Tuesday, May 17, 2011

Problem Solving & Functional Fixidness

    A problem is any situation that differs from a desired goal. There are well-defined goals and abstract goals. Well-defined goals have a clearly defined given state, a finite set of operators (rules), and a clear goal state. Ill-defined problems do not have specific states, rules or in certain situations clear goals. The Gestalt Principle is one way that problems can be solved it is a systematic problem solving that involves restructuring and representing the information in a different way. Insight is different that productive problem solving, which just reproduces past problem solving, instead it is a product of new and non-obvious sudden problem solving. When objects are presented in a way that displays their traditional function it makes insight much harder as is seen with the match box example. This and the water-jug task show the effects of functional fixidness and mental sets.
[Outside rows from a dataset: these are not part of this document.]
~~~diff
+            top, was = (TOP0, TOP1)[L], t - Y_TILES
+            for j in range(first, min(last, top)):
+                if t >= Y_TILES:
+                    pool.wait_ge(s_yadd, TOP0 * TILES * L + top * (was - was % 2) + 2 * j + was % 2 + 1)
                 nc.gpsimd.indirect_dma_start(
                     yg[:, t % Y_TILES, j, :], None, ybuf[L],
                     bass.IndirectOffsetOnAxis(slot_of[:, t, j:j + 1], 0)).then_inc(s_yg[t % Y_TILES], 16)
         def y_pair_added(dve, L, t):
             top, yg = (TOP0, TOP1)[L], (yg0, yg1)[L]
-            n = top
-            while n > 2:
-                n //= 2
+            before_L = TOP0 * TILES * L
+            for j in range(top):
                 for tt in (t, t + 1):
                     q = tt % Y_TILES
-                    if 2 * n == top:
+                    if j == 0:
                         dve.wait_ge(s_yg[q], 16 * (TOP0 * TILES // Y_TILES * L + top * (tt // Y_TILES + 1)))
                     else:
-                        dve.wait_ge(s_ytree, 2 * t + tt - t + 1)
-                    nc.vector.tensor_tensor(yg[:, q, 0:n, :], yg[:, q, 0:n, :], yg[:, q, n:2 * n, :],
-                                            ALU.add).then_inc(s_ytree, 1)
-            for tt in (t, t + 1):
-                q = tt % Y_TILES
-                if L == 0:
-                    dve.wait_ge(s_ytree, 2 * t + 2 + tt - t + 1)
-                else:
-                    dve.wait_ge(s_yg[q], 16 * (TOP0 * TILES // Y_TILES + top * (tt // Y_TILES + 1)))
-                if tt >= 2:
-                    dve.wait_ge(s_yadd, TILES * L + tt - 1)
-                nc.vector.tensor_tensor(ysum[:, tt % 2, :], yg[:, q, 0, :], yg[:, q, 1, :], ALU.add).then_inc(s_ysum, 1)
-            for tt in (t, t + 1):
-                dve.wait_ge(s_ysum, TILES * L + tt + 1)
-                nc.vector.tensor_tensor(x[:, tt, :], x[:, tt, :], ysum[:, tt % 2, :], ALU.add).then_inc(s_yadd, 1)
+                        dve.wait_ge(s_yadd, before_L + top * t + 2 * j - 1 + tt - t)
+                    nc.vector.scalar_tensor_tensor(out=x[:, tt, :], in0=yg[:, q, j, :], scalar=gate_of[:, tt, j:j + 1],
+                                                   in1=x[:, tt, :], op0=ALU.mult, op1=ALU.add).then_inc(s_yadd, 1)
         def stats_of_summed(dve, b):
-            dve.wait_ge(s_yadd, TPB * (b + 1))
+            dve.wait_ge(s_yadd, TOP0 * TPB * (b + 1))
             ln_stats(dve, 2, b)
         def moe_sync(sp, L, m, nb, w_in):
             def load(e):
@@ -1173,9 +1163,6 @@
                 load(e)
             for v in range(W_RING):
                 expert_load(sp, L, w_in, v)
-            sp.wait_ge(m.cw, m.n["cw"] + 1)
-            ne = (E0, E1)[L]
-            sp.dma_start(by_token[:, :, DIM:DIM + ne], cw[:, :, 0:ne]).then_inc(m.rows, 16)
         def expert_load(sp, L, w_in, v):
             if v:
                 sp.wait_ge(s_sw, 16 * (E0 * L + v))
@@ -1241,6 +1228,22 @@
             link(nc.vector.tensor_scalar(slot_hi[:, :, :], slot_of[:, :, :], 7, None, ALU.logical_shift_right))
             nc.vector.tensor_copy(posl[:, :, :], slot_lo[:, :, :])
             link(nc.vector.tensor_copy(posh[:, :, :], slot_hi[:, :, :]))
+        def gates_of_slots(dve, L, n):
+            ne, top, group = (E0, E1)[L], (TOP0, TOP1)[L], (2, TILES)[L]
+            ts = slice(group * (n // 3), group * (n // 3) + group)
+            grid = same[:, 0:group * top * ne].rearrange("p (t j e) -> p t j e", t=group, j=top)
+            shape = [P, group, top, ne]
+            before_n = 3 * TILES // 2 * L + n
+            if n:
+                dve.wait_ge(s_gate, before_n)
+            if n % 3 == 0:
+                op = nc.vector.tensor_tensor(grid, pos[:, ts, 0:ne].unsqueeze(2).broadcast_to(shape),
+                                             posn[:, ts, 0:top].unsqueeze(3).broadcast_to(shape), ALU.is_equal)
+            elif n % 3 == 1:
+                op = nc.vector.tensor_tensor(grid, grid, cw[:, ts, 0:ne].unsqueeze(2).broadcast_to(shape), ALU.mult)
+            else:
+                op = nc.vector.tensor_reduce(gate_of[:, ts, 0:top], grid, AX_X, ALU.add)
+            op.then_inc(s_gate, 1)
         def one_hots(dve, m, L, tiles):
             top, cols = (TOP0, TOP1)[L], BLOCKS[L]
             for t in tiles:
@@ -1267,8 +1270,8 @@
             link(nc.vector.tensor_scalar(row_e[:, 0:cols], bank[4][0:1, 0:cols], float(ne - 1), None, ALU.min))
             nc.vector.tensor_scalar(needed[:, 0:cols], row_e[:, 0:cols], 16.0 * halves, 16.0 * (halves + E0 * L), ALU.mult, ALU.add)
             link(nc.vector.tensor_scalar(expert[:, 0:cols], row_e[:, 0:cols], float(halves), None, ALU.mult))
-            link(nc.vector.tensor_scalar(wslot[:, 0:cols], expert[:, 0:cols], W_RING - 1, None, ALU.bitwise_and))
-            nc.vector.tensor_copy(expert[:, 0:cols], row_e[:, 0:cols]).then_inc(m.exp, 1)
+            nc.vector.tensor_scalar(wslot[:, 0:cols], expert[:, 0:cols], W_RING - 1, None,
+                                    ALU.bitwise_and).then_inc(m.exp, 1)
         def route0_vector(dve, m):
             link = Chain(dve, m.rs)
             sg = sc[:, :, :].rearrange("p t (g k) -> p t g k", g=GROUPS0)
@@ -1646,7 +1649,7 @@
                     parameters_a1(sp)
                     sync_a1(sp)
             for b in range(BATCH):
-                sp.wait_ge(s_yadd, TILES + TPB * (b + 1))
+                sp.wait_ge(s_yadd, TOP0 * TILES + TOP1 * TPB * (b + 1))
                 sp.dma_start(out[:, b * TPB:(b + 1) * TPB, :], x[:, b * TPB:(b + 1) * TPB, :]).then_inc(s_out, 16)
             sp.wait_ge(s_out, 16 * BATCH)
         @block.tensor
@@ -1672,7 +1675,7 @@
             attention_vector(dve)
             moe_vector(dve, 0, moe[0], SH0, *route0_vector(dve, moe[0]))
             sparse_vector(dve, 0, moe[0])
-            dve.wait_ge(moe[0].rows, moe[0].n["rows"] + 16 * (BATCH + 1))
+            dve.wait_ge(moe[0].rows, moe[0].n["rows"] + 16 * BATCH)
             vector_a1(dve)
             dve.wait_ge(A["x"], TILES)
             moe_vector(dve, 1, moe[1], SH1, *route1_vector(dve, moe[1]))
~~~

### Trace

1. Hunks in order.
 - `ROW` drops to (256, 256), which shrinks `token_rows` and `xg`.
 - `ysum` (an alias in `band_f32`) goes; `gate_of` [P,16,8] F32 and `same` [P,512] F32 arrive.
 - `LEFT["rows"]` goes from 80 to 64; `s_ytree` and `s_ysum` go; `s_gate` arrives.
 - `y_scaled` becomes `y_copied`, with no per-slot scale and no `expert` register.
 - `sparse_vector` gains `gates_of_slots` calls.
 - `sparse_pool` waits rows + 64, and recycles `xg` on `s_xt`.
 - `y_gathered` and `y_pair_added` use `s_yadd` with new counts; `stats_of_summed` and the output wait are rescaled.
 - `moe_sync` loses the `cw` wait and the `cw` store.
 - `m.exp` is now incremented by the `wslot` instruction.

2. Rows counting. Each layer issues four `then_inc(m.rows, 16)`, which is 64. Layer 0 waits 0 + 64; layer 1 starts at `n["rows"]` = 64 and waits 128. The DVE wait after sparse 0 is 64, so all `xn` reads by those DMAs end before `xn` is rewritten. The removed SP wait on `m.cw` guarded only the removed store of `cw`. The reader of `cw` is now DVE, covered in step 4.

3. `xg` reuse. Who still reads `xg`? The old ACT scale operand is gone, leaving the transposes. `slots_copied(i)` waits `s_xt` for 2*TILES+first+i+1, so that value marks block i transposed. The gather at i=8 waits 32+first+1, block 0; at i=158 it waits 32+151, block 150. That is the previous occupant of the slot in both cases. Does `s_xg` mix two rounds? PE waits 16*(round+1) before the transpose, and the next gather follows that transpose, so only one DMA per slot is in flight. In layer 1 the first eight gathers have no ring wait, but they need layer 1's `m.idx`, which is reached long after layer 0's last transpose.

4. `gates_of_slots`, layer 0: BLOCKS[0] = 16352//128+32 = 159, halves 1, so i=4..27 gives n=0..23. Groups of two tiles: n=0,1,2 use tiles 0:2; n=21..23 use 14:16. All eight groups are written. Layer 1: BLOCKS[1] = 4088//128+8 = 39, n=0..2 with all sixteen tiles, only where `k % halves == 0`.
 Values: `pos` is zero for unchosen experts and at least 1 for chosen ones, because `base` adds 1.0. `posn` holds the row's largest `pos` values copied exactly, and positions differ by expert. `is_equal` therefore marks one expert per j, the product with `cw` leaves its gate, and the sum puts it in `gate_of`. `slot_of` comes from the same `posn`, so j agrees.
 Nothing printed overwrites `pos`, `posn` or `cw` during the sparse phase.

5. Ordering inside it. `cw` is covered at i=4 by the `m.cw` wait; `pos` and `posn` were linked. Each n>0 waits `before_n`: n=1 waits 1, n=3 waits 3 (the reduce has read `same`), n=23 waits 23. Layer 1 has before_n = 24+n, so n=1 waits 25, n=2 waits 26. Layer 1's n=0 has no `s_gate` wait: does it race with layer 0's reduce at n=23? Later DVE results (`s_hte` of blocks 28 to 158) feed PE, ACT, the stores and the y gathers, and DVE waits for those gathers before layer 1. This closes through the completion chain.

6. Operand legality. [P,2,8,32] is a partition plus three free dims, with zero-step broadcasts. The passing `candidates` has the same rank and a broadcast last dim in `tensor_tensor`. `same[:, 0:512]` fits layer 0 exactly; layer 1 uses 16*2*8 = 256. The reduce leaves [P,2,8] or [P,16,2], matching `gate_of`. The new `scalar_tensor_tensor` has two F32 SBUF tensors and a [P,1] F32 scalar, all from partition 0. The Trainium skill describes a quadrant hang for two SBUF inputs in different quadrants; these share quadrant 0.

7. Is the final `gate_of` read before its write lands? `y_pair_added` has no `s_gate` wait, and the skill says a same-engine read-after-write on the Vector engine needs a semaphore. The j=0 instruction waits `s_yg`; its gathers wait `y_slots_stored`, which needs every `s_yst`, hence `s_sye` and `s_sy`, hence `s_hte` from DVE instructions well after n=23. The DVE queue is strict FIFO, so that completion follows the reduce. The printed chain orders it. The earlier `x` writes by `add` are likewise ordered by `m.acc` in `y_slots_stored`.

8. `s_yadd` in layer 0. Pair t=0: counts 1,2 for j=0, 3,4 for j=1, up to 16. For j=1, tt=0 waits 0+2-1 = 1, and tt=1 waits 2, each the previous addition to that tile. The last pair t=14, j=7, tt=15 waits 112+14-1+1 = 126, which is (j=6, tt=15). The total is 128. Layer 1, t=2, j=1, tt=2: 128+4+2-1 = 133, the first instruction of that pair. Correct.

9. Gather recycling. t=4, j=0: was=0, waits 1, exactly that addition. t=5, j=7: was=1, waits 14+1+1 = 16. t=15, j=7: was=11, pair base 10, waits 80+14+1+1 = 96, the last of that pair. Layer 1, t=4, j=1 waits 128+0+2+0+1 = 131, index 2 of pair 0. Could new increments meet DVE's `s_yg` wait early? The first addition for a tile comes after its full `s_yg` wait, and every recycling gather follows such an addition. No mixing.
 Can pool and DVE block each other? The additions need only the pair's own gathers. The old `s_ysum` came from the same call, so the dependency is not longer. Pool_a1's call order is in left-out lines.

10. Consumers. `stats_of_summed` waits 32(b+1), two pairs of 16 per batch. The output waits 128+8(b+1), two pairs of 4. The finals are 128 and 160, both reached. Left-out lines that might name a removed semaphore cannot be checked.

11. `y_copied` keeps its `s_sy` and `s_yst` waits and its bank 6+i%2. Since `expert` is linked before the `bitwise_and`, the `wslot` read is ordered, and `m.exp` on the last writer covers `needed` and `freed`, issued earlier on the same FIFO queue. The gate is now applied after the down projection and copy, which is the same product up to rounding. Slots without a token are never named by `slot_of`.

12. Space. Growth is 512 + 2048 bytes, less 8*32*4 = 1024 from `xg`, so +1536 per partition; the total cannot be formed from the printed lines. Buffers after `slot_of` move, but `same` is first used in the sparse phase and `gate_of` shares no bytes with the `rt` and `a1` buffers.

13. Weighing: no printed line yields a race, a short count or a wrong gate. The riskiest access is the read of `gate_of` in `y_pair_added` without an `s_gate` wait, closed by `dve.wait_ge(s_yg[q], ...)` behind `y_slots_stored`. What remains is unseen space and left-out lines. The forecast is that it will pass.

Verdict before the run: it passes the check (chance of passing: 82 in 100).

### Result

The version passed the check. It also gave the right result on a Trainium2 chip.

    There are general problem solving strategies and domain general strategies. The first type of general problem solving was studied by Herbert Simon through his work with computer problem solving demonstrated that every problem is composed of initial, intermediate and goal states. The intermediate state is search or how we navigate from the initial and goal states. This intermediate state or search can be organized or it can be trial and error. One type of problem solving is a means-end analysis which finding a way to see what means lead to an end, with in this strategy sub-goals maybe used to reach the end goal. Sometimes working backward from the end shows possible sub-goals which allow us to the solve the problem. Analogies are another general problem solving strategy in which we describe similar structures and interconnect them to clarify and explain certain situations, but these are not overly generalizable and are often used by experts. Analogical problem solving depends on noticing an analogical connection, mapping the corresponding parts of the two problems, and applying the mapping to generate a parallel solution to the target problem. Schema are another way to conceptualize problems, but they are not a fool proof way to solve problems. Experts on the other hand know more about their field, they organize the problems differently, and they spend more time analyzing the problems. Chase and Simon showed that experts know more as they found that experts are able to reproduce the positions of the chess pieces on the chessboards better than novices, but only when they were actual game positions. Others have shown that experts organize their data differently. It has also been shown that physics professors and students group problems based on different criteria. The professors grouped them based on their deep structure and the students grouped them on more basic features.  Experts also spend more time working on a problem.
    In the article Functional Fixedness in a Technologically Sparse Culture, German and Barrett explored the role of function fixedness in a low technology culture. Human created objects are generally represented in the brain by the artifacts' mechanical properties, design, purpose or function. We represent them by the goals we have when we use that object. We have different knowledge about artifacts that we do about natural objects, specifically we know more about their specific purpose/design, their mechanical properties, and their goals for use. Studies show that by 6 years old we begin represent objects in our mind by their function. With these classifications come functional fixedness, this causes us to solve a problem slower when the designed function is primed immediately prior to the problem than when the design function is not demonstrated. German and Barrett investigated whether functional fixedness would be observed among people exposed to fewer artifacts that are technologically simpler and that are pressed into a greater variety of uses than is typical in an industrial society. They looked to see if people in nonindustrial societies may have more bricolage or more technological flexibility, could they put unusual things together, or could they improvise better. In the experiment Shuar adolescents were randomly assigned to the function-demonstrated condition of the baseline condition. They were given two task one building a tower using and box and blocks, and one using a spoon to make a bridge. They found that those in the function-demonstration condition were slower to select the box than the baseline, but the solution time was the same. For the spoon task those in the function-demonstrated condition slower times to both select the spoon and complete the task. These results show that subjects in the nonindustrial technology sparse culture were susceptible to functional fixedness just like those in an industrial nation. These results also indicate the representation of artifacts in the mind based on there function is universal.